The key to writing powerful MapReduce applications is to think in terms of mappers, combiners, and reducers. Here are some questions to ponder:
- What exactly should your key look like?
- What is the business value that you are trying to derive, and how can you group metrics together into keys?
- What is the nature of the values you want to compute, and how can that be captured in your Value objects?
Combiners can greatly improve performance, but what conditions must you implement in order to use a combiner? For example, if your reduction operation is not associative then using it as a combiner might disrupt the response, but rewriting it in an associative manner, which means thinking about alternate means of writing the reducer, can have a profound impact on the performance of your application.

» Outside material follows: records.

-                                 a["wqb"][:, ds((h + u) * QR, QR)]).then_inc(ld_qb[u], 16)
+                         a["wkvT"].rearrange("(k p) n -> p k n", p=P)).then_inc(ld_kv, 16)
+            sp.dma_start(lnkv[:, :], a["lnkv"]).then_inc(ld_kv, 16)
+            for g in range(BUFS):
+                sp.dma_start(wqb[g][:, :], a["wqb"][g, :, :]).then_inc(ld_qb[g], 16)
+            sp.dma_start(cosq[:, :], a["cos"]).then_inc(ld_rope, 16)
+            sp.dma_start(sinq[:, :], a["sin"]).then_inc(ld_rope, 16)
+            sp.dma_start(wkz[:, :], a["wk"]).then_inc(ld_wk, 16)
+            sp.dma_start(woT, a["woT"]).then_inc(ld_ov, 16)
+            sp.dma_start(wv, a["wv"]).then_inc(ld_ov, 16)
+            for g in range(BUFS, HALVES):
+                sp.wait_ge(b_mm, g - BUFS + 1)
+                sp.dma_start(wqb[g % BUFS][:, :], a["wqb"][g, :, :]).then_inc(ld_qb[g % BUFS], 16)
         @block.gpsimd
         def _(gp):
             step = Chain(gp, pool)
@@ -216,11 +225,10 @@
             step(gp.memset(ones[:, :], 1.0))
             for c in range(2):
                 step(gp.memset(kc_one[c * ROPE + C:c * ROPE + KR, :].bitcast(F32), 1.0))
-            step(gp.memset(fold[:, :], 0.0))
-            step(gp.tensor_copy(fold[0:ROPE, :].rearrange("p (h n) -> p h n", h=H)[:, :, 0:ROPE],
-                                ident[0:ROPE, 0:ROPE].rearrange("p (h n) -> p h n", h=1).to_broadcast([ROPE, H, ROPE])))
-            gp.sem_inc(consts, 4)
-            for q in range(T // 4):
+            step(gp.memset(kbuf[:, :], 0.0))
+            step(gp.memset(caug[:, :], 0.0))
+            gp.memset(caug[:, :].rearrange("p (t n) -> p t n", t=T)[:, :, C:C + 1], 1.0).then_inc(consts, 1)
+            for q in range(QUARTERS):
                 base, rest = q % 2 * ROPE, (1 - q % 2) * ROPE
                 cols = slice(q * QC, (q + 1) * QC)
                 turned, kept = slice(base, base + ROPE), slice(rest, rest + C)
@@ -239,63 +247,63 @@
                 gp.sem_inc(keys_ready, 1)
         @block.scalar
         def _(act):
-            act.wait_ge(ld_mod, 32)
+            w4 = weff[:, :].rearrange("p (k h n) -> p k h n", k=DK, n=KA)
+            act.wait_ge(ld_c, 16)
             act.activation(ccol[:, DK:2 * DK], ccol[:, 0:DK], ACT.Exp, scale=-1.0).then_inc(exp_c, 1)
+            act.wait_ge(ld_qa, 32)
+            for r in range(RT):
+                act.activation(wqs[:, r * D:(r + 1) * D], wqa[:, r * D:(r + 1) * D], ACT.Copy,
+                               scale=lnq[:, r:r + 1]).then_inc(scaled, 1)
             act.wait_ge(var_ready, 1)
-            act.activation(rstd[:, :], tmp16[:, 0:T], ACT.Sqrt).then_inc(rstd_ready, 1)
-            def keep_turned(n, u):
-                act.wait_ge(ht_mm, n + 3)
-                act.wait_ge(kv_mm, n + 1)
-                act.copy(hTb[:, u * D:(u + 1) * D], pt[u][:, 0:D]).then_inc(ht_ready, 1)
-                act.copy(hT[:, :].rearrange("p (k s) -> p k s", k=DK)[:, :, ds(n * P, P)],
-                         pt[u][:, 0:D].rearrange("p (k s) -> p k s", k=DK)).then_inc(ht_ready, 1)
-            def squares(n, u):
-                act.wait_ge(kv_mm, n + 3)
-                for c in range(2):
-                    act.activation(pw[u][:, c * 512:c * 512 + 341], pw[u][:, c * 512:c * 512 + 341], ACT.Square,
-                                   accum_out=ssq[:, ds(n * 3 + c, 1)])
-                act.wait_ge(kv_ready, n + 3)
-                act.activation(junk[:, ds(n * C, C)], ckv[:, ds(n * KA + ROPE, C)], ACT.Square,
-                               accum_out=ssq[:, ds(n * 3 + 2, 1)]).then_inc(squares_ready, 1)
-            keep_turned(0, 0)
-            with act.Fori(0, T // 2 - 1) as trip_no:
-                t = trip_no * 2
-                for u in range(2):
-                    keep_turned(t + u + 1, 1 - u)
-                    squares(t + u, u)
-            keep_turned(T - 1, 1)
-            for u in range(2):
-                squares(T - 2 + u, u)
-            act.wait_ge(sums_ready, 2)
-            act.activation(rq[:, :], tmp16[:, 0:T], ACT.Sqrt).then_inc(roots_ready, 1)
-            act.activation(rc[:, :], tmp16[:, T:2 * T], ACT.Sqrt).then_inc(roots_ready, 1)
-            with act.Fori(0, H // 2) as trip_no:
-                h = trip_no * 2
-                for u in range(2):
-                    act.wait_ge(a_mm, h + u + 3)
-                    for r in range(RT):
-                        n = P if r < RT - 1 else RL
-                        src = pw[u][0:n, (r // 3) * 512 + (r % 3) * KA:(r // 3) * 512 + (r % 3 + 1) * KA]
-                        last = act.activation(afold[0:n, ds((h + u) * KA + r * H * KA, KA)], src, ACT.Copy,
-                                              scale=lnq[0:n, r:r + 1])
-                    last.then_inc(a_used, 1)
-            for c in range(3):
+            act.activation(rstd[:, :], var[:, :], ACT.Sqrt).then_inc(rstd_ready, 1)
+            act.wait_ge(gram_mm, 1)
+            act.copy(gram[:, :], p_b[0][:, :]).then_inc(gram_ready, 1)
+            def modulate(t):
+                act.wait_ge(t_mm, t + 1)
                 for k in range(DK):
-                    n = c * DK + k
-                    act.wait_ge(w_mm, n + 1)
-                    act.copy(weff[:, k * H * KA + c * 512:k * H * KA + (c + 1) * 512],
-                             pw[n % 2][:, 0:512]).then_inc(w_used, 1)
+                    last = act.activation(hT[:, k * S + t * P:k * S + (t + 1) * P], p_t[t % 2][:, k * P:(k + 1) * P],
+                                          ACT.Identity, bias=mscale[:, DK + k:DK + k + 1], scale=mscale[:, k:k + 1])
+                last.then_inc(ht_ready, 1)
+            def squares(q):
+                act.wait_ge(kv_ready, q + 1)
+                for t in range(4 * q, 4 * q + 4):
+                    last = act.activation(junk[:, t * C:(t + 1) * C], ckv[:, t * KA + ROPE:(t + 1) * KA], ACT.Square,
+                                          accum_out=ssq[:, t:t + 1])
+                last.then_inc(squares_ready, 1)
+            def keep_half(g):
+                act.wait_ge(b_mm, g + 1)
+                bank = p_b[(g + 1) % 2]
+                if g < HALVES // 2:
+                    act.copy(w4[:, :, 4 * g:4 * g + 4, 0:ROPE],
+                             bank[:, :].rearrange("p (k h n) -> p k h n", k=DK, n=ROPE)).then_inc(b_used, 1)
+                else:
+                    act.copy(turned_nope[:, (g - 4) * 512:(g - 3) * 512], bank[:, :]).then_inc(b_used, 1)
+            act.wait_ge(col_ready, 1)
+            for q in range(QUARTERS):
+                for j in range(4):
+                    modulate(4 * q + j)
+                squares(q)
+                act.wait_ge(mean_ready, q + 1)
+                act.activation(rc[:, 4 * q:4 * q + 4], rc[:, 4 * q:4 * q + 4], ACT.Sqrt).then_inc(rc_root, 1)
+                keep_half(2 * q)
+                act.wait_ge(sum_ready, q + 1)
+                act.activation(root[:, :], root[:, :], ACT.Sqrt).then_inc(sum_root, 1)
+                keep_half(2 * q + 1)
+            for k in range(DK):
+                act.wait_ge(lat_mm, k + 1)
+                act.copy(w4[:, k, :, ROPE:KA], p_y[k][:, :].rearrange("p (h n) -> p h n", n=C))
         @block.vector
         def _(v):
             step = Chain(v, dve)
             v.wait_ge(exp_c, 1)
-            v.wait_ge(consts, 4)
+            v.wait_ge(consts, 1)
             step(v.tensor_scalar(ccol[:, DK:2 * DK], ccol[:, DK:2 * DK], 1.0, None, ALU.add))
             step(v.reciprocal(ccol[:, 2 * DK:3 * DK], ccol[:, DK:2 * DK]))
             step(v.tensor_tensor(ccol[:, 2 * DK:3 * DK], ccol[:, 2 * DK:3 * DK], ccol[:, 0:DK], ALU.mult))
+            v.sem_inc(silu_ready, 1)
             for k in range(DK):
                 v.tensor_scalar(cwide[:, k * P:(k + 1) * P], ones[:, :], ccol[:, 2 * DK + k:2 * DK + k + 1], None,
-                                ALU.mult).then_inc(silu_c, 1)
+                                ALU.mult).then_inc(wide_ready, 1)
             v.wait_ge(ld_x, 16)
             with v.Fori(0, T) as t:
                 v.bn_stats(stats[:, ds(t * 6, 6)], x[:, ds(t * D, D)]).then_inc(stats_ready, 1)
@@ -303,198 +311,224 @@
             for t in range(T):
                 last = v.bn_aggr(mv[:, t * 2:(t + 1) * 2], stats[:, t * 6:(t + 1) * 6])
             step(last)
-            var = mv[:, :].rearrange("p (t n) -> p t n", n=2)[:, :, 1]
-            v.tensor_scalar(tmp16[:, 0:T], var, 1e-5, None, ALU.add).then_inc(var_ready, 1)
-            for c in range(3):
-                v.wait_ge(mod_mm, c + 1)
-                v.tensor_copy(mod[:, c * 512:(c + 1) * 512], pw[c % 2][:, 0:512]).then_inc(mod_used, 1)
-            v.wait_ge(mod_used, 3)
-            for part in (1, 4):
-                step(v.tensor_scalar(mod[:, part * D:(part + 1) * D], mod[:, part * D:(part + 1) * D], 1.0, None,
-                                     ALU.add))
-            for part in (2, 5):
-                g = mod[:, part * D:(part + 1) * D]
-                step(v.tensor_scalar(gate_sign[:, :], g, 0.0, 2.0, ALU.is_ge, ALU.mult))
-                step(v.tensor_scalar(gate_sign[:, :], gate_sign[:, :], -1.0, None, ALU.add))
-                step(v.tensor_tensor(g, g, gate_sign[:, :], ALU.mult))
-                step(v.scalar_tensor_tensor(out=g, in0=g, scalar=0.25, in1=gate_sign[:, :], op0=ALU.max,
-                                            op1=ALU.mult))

In the example presented in this article, the business value we wanted to derive was the number of page visits per hour, so naturally our key should be individual hours. The reason is that if we want to group page visits by hours and see the count on a per-hour basis, then we need to define a key type to match this grouping. When it comes to the value, we wanted a count of the number of pages views, so it made sense that we could use a simple counter. And because addition operations are associative, our reducer could be used as a combiner as well.
I recommended it in the previous article, but I’ll remind you again here: If you are looking for a good book to help you think in the MapReduce way, O’Reilly’s MapReduce Design Patterns is a great choice. I read through several books to help me get Hadoop setup and configured, but MapReduce Design Patterns was the first book that I found that helped me really understand how to approach MapReduce problems. I highly recommend it!